I've been a Ruby guy for over 4 years now and have always found the language fun and the frameworks suitable for building web based applications, I love it.
Since the release of Node.js in 2009, I and my colleagues at GoFreeRange were very excited about the event loop, non-blocking IO goodness for scalability and speed on the web. We had even played on something to help testing (was only for a day, just to learn more about the tech).
So I've been looking for the right time to start developing a real application that benefits from what Node.js has to offer over what I can do quickly and efficiently in Ruby.
I have yet to see an API or website really need the scalability or speed offered by node.js over what I know with ruby, so I've always chosen to use what I know, has good conventions and good maintainability.
But last week the time finally arrived where Node.js might be a better fit.
This won't be a post outlining benchmark metrics but just an overview of my findings and how I settled on Node.js for this specific need.
This process was not fast enough for fetching lots of feeds, I found that activating a couple of users that each had 1000 subscriptions or so, it would stack up and take quite a while to churn through.
Even though I could increase the number of resque workers running in parallel I would end up using more memory on our limited production servers.
HTTP feed fetching is going to increase, one of our upcoming milestones is to take load away from superfeedr and fetch some feeds ourselves.
To make this faster I needed to use less memory and be able to fetch multiple HTTP requests in parallel. The shortlist that I came up with was:
- Eventmachine & em-http-request - A ruby event loop allowing async processing
- Typhoeus - Http fetching using curb (curl)
- Node.js - event driven, non-blocking IO
So to figure out which was best I set a time box of 1/2 day to spike on each method and learn about them.
With each test setup I used Redis pubsub to push urls to be fetched onto a channel and have the fetching code consume that channel. This would allow easy integration from the existing rails app.
Also to remove bandwidth fluctuations from my ISP I ran the tests on a Linode server.
This was my first choice and I believed it would be good enough for our needs. I would be able to use my existing tested ruby code for the feed checking and connect it to redis.
The first issue and main one was eventmachine kept on stalling. When the sample data was loaded, the compatible redis library (em-hiredis) would read off all the messages off the pubsub channel and kick off http requests, responses then stopped after the first 100 requests.
I thought it might be an issue with trying to send too many requests at one time. So I tried using em-synchrony which is a lovely library to allow synchronous control in the event loop, but it stopped the async nature of the http requesting so slowed it back down.
To better manage the concurrency I then tried to store the received urls from redis into a shared variable and then poll that collection (EM::PeriodicTimer) and only fire off a limited amount of http requests. This worked well until 300-400 requests were sent, again eventmachine stalled for a 1-5 secs and then came back again.

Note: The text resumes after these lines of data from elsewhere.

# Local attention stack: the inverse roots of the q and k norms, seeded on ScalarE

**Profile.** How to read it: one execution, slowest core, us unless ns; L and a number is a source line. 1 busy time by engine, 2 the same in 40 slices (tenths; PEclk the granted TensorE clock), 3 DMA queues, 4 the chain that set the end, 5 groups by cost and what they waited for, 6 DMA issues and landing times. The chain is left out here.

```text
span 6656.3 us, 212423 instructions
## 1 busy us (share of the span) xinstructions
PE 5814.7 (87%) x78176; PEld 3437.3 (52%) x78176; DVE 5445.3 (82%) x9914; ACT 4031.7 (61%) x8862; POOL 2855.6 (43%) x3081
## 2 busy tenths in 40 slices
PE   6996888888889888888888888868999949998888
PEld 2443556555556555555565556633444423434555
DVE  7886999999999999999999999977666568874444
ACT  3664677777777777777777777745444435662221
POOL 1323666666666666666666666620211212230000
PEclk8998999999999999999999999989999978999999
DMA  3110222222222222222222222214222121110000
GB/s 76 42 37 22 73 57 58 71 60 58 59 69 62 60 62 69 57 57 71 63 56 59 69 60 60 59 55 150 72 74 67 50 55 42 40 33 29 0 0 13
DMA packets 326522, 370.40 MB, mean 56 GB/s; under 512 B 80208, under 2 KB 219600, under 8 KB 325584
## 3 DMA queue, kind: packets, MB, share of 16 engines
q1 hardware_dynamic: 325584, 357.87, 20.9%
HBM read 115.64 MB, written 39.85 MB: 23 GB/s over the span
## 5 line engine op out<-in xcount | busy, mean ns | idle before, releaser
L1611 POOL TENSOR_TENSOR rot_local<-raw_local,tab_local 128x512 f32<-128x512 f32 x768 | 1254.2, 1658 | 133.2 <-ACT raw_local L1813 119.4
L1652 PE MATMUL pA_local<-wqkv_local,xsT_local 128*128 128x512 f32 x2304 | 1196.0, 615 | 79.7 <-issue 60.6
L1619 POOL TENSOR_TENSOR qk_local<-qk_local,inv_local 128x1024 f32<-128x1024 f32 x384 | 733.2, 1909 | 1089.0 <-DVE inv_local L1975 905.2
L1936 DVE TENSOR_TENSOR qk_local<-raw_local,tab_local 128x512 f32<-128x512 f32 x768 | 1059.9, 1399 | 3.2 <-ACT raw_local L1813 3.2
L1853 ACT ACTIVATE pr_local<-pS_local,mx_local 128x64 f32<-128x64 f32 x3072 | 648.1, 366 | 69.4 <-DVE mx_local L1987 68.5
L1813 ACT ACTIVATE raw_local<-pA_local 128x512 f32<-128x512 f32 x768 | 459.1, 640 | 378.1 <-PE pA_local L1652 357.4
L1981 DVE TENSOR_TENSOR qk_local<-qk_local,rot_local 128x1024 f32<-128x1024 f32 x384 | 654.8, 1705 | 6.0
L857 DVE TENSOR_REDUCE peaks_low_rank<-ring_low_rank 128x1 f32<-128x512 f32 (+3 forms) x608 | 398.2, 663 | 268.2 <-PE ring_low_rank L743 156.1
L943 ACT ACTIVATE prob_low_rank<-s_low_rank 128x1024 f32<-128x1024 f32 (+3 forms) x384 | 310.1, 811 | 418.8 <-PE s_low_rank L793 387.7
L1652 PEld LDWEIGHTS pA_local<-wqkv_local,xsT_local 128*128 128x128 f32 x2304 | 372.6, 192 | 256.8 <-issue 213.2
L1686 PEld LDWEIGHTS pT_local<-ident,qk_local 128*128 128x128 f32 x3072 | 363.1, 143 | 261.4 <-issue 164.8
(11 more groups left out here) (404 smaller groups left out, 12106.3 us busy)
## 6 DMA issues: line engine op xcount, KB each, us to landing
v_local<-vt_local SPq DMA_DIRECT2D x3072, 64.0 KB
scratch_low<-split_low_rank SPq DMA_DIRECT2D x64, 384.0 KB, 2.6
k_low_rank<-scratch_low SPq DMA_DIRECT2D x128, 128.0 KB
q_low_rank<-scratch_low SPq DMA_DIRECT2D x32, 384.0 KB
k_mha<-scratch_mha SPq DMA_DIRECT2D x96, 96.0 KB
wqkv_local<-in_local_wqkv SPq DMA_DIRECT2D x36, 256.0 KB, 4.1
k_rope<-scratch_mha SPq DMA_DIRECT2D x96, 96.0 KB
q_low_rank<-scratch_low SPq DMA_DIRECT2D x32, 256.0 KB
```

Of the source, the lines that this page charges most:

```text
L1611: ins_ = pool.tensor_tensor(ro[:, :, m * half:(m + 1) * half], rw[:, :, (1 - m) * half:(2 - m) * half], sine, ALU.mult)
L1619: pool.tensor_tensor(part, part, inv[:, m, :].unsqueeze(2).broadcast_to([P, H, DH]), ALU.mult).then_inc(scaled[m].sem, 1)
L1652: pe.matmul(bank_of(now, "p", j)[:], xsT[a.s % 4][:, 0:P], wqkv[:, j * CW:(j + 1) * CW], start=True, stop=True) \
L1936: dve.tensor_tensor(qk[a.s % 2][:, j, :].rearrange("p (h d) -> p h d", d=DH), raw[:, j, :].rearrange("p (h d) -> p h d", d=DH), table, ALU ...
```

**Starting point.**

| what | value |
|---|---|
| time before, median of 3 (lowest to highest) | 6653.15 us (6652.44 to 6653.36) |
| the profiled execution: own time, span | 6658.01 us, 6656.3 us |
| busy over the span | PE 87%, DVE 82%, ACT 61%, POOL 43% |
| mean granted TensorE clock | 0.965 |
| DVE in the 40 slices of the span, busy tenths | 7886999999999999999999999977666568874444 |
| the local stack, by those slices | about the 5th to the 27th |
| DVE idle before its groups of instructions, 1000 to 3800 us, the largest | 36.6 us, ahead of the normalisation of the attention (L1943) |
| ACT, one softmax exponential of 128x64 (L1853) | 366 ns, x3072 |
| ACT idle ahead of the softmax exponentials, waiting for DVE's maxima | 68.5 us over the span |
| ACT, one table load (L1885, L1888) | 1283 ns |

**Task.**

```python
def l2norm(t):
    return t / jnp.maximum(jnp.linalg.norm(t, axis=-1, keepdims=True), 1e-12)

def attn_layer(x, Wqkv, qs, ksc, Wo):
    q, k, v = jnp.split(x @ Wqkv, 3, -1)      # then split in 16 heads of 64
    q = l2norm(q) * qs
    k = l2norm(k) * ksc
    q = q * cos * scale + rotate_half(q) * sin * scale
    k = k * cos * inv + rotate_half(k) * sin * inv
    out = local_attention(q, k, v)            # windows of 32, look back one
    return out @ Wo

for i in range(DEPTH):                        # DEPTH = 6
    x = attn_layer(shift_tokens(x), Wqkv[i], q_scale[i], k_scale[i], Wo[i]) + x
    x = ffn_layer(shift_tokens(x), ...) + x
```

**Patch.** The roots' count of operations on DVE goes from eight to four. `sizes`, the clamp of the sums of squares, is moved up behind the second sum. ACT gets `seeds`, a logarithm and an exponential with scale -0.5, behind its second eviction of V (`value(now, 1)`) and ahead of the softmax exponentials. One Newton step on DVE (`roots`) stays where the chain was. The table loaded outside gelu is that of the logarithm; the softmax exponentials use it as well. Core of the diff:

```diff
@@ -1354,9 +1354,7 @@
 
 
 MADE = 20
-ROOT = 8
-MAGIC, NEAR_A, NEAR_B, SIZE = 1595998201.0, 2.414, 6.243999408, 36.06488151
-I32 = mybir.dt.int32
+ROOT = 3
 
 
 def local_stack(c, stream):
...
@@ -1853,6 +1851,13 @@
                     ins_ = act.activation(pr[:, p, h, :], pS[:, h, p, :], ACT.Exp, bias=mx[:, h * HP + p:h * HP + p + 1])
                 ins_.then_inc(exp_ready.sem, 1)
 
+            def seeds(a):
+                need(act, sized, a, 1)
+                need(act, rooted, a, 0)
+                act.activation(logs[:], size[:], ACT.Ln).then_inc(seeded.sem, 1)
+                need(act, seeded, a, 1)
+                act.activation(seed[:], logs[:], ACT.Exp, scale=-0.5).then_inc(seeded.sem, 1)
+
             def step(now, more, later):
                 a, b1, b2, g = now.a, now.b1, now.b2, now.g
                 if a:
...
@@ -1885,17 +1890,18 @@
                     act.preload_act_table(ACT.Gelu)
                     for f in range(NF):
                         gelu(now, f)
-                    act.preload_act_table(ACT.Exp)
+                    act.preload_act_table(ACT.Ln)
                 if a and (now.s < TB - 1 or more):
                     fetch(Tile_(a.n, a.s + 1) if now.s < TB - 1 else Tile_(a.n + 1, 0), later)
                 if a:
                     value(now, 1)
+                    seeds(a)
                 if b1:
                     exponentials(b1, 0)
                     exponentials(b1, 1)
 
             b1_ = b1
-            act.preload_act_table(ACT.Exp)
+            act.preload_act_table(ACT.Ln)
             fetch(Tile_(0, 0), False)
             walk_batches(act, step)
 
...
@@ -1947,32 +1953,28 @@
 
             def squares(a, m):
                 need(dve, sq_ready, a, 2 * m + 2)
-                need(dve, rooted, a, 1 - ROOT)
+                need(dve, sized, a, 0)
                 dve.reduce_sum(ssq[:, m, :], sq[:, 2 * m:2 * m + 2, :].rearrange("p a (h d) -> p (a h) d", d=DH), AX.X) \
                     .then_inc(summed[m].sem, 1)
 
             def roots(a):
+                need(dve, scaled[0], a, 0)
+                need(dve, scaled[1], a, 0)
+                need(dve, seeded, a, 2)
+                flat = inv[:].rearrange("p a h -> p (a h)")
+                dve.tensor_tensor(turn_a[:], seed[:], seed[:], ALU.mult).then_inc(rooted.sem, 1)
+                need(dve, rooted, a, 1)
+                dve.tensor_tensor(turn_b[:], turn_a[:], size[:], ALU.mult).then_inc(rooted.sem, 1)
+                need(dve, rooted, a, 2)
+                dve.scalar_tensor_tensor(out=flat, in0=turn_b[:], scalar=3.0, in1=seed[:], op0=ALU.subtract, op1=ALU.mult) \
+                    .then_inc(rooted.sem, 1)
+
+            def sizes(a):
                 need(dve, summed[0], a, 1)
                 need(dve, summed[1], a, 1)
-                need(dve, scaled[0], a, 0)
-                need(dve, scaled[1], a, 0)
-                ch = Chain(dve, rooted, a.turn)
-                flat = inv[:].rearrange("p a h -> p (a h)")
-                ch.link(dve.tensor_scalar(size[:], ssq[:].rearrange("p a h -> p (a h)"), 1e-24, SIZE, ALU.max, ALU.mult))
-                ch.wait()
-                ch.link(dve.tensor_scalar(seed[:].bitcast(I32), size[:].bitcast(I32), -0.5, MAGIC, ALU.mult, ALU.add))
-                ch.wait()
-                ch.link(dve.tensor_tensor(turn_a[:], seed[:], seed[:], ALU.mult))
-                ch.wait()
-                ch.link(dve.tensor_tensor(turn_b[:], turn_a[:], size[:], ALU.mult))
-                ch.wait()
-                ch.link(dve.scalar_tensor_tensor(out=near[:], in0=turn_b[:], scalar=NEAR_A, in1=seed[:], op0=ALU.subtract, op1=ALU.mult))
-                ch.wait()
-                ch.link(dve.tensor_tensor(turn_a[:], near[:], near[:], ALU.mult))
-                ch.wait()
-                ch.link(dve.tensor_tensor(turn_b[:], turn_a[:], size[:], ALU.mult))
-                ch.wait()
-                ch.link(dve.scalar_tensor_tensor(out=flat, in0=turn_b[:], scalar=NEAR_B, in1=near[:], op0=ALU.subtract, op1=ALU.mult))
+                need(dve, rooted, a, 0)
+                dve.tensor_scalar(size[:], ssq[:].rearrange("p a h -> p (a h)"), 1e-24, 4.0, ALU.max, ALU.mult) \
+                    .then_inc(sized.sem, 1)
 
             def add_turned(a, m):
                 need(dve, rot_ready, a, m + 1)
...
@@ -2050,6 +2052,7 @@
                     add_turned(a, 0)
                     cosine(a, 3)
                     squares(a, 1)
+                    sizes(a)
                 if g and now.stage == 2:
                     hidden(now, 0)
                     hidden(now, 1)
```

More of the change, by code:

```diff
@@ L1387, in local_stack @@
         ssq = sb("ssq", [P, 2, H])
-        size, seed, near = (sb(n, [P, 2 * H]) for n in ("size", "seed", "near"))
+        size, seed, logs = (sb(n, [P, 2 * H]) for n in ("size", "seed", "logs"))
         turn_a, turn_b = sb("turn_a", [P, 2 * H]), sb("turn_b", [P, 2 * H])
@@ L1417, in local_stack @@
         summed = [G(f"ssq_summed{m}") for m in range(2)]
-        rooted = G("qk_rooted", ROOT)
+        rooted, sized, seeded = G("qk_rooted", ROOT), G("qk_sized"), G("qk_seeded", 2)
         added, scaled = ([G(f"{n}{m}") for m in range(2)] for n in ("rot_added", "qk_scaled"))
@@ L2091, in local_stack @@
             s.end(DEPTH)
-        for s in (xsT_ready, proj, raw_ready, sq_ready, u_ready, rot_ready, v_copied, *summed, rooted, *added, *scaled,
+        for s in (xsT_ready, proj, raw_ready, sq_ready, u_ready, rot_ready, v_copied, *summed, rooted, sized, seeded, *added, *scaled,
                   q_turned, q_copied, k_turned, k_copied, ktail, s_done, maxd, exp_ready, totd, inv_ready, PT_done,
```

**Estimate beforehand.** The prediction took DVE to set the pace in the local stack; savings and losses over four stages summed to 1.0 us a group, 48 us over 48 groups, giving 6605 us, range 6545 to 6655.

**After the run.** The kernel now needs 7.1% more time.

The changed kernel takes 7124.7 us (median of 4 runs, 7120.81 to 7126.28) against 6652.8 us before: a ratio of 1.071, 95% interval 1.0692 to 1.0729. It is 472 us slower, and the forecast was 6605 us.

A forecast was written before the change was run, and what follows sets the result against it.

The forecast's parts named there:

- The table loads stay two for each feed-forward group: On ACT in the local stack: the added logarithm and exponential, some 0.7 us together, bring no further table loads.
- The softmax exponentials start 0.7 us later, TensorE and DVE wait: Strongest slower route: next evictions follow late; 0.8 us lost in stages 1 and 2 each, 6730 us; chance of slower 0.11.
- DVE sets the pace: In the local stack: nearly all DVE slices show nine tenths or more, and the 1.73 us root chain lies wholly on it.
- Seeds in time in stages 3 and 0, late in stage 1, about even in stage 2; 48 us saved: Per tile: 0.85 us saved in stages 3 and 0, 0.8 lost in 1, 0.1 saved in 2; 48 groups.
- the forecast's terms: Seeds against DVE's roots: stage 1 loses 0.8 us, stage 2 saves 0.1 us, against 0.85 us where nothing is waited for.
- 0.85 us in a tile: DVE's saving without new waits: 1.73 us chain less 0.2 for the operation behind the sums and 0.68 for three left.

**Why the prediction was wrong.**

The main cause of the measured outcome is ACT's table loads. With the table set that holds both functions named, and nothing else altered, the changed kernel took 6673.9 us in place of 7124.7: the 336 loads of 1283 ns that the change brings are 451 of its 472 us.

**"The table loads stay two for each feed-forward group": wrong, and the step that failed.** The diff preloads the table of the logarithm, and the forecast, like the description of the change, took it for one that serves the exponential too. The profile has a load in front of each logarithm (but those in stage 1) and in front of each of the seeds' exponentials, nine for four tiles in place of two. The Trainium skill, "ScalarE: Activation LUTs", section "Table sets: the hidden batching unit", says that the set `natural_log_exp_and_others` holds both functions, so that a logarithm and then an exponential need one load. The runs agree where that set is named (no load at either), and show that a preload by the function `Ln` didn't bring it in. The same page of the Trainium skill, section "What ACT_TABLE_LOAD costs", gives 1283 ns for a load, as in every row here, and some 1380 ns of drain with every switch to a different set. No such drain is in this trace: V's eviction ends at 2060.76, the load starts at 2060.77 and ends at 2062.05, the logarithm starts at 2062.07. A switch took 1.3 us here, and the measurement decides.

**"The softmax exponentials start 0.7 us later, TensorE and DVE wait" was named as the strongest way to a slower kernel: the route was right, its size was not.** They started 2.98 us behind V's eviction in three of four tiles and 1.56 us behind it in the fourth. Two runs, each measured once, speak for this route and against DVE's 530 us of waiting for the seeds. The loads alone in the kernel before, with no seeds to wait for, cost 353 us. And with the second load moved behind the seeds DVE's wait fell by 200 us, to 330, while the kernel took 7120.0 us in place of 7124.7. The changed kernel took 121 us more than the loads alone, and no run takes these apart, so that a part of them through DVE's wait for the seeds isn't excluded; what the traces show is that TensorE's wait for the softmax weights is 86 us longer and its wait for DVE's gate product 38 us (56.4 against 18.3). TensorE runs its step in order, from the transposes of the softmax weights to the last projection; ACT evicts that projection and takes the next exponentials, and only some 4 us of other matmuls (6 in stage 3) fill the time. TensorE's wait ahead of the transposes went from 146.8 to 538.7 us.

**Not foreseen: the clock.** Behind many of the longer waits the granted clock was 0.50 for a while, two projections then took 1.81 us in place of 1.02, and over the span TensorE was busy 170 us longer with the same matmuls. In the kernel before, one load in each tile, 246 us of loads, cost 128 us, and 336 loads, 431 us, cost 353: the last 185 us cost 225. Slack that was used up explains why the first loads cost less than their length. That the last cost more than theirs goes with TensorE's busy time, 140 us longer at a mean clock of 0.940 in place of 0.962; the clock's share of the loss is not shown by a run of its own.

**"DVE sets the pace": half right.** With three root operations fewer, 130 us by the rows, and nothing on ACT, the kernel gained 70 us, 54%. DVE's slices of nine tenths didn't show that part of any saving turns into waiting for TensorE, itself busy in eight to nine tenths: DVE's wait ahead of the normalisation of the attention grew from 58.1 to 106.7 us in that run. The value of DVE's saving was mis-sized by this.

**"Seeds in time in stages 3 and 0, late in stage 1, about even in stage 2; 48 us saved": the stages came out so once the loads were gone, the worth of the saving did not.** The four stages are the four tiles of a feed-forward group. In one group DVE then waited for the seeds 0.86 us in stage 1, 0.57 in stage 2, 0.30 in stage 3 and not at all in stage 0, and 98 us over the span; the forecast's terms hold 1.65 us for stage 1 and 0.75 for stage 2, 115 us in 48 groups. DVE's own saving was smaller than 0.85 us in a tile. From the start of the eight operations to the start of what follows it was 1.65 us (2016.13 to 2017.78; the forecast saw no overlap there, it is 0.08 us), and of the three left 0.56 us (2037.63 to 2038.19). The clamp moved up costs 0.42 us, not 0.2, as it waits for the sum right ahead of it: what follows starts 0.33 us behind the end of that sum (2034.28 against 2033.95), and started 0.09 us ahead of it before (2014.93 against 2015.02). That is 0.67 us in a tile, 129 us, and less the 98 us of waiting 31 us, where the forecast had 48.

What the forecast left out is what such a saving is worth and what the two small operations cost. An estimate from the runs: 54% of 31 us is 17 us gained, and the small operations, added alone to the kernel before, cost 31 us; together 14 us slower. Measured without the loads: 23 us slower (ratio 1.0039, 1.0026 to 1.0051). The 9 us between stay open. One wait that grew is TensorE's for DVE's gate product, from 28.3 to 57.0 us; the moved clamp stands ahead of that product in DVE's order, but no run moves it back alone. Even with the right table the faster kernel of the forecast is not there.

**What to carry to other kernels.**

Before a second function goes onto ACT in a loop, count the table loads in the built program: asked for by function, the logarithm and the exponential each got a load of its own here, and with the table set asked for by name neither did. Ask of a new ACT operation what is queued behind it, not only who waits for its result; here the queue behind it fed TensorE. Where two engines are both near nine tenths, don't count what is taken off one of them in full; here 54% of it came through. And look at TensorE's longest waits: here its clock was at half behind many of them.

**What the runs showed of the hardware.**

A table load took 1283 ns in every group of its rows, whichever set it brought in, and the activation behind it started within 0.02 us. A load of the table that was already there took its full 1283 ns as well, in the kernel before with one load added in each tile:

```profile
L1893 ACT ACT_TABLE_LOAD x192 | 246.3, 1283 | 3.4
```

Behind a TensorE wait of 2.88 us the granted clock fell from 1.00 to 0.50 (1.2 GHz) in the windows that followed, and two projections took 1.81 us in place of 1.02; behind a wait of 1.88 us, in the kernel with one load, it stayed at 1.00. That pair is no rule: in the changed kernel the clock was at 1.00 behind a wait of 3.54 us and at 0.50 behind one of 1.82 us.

After spending a bit of time debugging and digging into my limited knowledge of Eventmachine and em-http I couldn't see what was happening. All I could see was that the event loop was not 'ticking', the timer was not firing so maybe something had blocked the IO loop. Using 1000 requests to a localhost web address worked fine, so maybe it was something in the network layer, maybe an address not returning, DNS hanging. I did find evidence to show that the HTTP Connection was not fully asynchronous so perhaps one or a couple of network connections were blocking.
I fiddled with adding timeout settings to the http request but nothing stopped hitting this stall.
With my limited time for this spike and this stability issue I moved on.
Comparing this though to the speed I was getting with Eventmachine it was slow, a fire off of 10 http requests would still wait for them all to return, which was too slow.
Again I had to manage my own concurrency when reading urls to be fetched from redis.
This being too slow, I moved on to node.js.
I didn't have to worry about concurrency control, internally node.js seemed to manage and handle the requests fine.
I had to write my own code to handle redirects and to put a cap on how many to follow before throwing an exception as I was using the http request library included in Node.js.
The results from the little testing on Node.js was amazing. It felt solid and fast. This was enough for me to take the plunge and deploy some node.js.
I chose to use node.js because it was faster, stable and used a lower memory footprint on my server.
RSS Hero is now using node.js for it's http fetching and memory usage has reduced from 400mb of RAM to 20mb and it's a lot faster.